Is there any way to increase chatbot output token limits? Working from a custom knowledge base (and deeply ignorant!)

Hi folks - I’ll start by apologising, I’m not a programmer or familiar with coding, just fascinated by the possibilities of ChatGPT and the API. My capablities just about start and end with “Hello World!”

I’ve been using a beebom.com online guide to creating a custom knowledge base chatbot with Python and Gradio as a chatbot UI.

As a test, I built myself a (very small) custom model for fantasy recipes (I recommend the Stormy Sky Pie!). It took me all weekend and a lot of swearing, so please ELI5: is there any way to increase the token limit of the ChatBot outputs? I’m not sure if it’s an in-built restriction or just the way I’ve set up this particular chatbot.

Any assistance or points in the right direction very much appreciated! Up to and including rebuilding the approach from the ground up and working in a different method than a chatbot; I’m here to (very slowly and painstakingly) learn!

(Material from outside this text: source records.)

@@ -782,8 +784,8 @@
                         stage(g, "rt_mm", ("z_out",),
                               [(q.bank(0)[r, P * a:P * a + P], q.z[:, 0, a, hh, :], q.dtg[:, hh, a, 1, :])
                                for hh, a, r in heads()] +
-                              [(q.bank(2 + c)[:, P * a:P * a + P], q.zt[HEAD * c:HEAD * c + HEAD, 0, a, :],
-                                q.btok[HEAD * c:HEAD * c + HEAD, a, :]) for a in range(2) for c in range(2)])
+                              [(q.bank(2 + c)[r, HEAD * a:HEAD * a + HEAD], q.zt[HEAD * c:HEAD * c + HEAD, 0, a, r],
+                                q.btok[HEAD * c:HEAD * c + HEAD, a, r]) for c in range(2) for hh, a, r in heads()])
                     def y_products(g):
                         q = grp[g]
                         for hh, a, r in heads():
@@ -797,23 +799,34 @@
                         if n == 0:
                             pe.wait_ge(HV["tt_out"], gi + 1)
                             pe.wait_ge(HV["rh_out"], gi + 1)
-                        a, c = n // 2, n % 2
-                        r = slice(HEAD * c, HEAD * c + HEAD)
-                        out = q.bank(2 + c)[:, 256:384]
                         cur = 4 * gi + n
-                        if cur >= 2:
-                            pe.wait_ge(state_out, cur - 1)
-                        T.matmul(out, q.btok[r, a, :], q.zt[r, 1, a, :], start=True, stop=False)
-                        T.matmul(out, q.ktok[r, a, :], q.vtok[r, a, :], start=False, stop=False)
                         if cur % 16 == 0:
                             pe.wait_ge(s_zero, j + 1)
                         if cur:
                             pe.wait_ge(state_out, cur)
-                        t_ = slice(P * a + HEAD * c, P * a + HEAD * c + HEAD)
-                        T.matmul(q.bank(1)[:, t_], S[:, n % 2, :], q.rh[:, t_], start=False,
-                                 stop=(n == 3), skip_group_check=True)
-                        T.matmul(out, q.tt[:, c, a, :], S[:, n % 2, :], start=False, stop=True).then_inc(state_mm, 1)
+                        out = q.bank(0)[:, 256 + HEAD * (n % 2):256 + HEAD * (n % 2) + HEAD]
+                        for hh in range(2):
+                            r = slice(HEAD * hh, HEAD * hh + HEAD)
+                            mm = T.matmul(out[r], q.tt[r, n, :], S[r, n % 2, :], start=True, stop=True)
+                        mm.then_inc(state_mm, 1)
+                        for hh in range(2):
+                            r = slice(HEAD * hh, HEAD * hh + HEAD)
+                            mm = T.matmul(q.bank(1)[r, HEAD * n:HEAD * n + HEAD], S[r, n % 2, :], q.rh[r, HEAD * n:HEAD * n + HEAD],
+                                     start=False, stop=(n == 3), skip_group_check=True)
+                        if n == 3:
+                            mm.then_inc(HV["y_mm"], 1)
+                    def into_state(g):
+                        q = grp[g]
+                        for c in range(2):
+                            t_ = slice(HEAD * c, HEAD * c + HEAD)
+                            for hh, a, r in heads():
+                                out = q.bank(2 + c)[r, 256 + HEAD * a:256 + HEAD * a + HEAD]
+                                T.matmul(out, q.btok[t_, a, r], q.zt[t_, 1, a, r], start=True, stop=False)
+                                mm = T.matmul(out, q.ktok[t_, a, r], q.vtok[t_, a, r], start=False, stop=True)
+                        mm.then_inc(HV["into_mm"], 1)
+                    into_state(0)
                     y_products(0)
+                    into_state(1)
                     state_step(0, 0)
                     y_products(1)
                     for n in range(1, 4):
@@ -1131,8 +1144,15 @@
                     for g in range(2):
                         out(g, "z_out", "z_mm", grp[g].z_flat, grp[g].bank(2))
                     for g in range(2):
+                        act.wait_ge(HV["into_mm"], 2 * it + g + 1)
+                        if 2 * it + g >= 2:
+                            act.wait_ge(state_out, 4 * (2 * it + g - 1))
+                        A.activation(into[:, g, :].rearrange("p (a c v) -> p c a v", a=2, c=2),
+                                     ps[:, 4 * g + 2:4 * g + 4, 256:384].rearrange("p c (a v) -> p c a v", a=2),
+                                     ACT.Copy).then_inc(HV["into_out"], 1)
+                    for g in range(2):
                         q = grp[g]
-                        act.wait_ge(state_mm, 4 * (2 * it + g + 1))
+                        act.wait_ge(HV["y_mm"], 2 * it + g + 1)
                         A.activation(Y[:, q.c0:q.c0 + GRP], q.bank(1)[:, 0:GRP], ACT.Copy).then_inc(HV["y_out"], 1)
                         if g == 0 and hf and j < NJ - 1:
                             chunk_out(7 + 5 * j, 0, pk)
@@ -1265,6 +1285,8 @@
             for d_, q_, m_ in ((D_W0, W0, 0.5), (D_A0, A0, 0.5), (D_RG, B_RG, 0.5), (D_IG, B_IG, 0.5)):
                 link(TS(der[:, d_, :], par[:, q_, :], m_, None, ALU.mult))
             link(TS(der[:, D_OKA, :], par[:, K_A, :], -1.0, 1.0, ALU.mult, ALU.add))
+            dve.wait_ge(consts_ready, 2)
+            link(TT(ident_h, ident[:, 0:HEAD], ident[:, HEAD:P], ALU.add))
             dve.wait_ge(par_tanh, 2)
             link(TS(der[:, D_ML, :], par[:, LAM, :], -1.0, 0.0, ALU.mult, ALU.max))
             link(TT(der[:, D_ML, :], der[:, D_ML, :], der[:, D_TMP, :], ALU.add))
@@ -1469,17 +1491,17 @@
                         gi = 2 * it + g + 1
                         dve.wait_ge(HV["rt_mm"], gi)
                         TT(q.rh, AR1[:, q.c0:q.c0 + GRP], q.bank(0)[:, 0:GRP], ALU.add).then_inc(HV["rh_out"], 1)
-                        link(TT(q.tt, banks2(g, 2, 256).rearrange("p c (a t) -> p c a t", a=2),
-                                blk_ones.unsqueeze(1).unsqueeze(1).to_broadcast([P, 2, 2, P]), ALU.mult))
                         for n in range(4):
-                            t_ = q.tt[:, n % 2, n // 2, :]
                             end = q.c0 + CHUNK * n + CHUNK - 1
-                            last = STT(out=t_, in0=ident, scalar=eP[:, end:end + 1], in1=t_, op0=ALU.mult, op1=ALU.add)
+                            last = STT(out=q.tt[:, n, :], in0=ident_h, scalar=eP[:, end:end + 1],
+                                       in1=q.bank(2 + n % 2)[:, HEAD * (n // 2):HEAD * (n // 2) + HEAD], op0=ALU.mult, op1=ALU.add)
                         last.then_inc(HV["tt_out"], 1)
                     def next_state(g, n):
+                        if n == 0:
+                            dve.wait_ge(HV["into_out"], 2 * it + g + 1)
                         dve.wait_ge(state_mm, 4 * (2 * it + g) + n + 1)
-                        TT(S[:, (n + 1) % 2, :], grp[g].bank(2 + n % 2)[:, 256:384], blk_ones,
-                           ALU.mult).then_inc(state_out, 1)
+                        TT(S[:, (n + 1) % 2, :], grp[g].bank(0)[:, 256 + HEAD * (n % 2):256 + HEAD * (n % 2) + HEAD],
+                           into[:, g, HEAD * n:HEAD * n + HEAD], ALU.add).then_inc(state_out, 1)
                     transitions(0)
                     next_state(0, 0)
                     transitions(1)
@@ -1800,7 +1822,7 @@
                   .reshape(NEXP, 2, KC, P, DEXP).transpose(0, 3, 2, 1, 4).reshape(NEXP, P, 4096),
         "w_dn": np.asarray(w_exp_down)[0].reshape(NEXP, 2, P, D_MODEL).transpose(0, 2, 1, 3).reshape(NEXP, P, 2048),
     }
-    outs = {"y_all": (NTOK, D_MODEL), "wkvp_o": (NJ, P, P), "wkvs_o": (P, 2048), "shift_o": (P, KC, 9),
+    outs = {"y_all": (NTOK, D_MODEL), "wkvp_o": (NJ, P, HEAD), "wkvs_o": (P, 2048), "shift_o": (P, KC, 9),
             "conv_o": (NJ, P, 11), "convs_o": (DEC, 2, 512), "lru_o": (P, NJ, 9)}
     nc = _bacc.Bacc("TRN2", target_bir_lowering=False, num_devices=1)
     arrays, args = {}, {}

Oh lookit - my account has gone to Level 1 and I can post links. This is the technique I’m currently using:

https://beebom.com/how-train-ai-chatbot-custom-knowledge-base-chatgpt-api/

Welcome to the community @smithsonian

Every model has a fixed context(token) length that they can process(prompt+generation).

Here’s a list of models with their max context length.

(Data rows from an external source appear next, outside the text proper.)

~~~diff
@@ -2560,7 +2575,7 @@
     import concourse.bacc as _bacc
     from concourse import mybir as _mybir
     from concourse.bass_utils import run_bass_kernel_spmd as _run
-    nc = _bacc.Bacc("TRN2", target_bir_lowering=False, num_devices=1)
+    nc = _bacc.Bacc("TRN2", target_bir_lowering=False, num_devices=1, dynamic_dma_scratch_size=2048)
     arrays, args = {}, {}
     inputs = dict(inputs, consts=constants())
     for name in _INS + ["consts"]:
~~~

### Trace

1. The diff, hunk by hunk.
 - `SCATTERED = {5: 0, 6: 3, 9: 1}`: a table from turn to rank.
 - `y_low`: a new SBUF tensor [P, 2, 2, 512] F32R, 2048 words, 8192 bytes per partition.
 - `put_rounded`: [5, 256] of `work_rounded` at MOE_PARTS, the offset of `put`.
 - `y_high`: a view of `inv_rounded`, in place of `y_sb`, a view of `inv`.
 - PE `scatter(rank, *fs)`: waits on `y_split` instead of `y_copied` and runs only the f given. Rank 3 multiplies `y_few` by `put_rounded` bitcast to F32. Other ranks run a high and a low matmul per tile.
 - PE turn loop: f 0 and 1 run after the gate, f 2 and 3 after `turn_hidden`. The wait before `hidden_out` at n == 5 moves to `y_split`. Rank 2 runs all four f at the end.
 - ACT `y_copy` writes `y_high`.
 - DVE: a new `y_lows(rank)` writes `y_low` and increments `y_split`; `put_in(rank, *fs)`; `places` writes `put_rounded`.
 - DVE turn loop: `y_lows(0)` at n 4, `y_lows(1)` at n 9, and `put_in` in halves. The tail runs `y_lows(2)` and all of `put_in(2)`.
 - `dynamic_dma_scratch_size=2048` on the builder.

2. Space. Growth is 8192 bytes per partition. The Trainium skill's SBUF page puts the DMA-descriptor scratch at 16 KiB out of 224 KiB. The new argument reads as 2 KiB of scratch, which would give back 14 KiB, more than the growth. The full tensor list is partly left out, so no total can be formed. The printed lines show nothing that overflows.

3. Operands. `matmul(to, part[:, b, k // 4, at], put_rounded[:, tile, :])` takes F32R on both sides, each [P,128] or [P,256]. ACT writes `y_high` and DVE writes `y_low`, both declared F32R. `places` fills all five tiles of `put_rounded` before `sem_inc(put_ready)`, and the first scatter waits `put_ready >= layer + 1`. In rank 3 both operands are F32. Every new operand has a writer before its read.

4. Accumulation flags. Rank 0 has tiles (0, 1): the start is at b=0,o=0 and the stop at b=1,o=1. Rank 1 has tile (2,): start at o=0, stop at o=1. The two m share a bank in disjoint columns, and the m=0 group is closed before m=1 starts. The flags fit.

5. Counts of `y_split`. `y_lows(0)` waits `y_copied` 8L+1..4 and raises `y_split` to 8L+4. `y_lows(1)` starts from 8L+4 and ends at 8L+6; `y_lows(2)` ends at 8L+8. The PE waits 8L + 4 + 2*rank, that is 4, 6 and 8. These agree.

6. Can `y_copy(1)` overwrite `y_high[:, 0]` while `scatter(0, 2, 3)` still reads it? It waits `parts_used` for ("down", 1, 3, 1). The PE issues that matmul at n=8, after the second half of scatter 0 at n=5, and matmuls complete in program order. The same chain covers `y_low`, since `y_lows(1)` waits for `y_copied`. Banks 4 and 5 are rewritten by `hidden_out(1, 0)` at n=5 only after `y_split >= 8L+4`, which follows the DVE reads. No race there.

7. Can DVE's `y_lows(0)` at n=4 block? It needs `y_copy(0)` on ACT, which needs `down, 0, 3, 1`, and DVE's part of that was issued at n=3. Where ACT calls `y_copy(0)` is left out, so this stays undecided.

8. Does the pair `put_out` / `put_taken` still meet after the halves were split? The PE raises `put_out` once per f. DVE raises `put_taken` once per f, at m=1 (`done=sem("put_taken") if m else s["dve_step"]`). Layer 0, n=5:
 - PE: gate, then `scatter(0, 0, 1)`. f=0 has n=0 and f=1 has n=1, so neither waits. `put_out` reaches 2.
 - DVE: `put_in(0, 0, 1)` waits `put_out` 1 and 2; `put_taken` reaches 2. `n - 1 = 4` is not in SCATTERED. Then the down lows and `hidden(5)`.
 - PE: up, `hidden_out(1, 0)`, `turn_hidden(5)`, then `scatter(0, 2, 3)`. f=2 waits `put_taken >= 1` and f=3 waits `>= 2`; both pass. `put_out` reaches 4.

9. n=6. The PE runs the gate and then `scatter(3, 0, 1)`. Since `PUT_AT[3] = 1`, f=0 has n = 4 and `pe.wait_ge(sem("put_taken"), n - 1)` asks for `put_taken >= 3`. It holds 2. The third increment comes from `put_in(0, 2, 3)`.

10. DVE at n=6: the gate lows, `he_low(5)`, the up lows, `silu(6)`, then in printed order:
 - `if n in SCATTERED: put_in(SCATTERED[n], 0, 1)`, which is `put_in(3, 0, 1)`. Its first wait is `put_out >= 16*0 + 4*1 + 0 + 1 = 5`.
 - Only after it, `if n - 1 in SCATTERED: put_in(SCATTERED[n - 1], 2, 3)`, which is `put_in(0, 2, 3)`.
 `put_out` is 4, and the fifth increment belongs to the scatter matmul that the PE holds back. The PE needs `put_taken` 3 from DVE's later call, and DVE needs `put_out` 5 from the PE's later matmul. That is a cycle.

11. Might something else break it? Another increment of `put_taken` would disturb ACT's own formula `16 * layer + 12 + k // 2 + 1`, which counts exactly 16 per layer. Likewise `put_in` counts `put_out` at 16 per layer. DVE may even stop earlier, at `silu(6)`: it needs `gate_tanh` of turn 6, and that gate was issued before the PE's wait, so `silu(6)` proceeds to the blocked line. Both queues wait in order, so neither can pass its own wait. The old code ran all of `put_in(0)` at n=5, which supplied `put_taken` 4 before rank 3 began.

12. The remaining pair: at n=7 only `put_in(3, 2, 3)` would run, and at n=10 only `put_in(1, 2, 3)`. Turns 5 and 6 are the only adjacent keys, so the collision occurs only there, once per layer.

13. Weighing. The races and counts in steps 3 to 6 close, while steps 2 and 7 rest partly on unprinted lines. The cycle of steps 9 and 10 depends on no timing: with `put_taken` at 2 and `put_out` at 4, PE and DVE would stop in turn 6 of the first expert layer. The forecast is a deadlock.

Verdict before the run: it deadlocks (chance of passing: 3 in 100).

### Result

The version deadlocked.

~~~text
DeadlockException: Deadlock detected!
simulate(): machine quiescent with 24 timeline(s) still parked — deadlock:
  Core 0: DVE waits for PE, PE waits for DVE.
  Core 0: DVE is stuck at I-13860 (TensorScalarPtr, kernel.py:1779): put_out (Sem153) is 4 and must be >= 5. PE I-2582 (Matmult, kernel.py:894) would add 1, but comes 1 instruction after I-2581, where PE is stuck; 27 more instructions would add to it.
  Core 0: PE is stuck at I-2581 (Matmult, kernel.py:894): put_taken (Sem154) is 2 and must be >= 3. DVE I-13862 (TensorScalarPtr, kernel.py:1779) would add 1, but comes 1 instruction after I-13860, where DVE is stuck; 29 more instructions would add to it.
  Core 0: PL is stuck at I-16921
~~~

gpt-3.5-turbo and if more context length is needed gpt-3.5-turbo-16k should suffice for your use case.

You’d also have to use embeddings to retrieve semantically context data from your knowledge base, which langchain is doing for you.

Can you share what model(s) you’re using currently?

1 Like

You have two things possible:

  1. the output is cut off: you’ve set the maximum tokens that can be generated too low, or the model ran out of context length space to form an answer

  2. The composition is much shorter than you wish or instructed: The chat AIs from OpenAI have been increasingly trained to generate even smaller outputs, no matter your prompting technique, likely part of decreasing the computational resources used.

1 Like

Thanks for the speedy reply!

Looks like gpt-3.5-turbo.

But - and please forgive my very limited knowledge of code, I’m basically just copying and pasting - I’m wondering if this is a pre-set limit in the code:

def construct_index(directory_path):
max_input_size = 4096
num_outputs = 512
max_chunk_overlap = 20
chunk_size_limit = 600

And then further down:

max_tokens=num_outputs

This is where actually knowing Python might come in handy…

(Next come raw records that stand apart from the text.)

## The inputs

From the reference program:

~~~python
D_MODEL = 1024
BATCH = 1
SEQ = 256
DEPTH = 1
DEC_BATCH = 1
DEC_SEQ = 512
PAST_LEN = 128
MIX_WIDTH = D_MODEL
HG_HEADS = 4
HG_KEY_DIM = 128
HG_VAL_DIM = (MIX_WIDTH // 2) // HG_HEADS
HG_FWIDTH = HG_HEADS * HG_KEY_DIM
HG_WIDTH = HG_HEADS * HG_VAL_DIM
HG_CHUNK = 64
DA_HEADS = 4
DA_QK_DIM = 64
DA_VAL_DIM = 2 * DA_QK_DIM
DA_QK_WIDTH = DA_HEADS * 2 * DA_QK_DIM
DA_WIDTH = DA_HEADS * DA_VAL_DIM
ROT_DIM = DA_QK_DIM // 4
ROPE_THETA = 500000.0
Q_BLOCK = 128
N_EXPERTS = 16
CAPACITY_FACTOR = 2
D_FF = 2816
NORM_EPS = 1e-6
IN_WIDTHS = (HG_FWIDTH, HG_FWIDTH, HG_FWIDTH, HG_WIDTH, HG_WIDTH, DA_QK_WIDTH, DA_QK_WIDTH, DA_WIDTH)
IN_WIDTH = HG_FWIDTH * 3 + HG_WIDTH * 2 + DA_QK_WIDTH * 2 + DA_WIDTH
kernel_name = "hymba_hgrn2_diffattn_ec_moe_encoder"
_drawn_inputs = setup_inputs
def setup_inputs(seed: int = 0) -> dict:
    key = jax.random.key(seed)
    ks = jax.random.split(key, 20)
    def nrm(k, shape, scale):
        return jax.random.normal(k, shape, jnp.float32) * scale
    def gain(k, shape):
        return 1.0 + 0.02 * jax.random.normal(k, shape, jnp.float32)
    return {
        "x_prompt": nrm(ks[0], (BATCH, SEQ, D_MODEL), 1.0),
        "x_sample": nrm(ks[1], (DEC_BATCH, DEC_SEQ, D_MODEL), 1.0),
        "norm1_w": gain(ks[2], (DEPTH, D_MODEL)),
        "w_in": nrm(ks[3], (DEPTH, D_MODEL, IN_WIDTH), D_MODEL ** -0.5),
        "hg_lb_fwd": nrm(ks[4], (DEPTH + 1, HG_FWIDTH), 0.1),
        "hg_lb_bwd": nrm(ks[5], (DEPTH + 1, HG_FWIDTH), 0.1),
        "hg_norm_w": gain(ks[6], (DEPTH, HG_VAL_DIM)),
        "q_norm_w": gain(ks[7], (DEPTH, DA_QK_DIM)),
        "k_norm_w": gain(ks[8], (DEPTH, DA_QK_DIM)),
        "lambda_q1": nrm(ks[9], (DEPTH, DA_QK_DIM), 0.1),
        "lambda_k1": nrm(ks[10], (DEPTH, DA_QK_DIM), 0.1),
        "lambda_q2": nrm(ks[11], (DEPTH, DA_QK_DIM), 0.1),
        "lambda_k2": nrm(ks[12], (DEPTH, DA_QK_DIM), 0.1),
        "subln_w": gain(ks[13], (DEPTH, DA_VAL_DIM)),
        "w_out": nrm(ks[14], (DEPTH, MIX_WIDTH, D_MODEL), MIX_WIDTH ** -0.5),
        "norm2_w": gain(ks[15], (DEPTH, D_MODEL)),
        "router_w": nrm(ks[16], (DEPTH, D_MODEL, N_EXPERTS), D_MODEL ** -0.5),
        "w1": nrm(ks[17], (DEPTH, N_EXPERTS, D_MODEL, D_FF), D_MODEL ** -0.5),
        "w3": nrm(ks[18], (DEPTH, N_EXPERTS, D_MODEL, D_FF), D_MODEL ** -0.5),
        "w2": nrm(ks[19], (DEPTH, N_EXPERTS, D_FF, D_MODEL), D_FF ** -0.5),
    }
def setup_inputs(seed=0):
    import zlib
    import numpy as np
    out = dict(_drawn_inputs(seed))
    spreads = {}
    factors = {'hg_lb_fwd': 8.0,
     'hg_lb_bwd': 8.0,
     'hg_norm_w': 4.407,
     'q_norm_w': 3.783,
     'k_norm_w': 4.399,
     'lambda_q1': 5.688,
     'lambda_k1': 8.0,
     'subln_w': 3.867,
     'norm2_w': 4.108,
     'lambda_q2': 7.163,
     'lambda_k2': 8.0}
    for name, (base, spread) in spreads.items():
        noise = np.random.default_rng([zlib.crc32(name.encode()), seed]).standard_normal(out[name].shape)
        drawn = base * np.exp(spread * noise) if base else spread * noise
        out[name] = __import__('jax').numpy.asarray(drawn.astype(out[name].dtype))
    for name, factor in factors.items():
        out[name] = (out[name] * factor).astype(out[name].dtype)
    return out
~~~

With a quick browse of the code I’m copying and pasting, I have a feeling that might be the case. Time to start tweaking numbers!

Whatever you’re pasting isn’t the direct interactions with the OpenAI API. It looks like a sample of using langchain from an article.

For chat completions with the gpt-3.5-turbo model, your parameters would look more like:

    # call the chat API using the openai package and model parameters
    response = openai.ChatCompletion.create(
        model       = model,
        messages    = system + chat[-turns*2:] + user,  # concatenate lists
        temperature = temperature,
        top_p       = top_p,
        n           = 1,
        stream      = True,
        max_tokens  = max_tokens,
        presence_penalty = 0.0,
        frequency_penalty = 0.1,
        # logit_bias  = {"100066": -1},  # example, '~\n\n' token
        user        = "my_service_user-id",
)

the max_tokens is both giving a maximum output that can be produced, and reserving a space that can’t be used for input prompting to the AI.

Yes you can try tinkering with that

if you’re getting truncated completions.

You can also remove it, the model will allot the rest of context to max_tokens for completion.

However if you still get incomplete completions, then you’ll have to use gpt-3.5-turbo-16k model or reduce the tokens you’re sending to the model.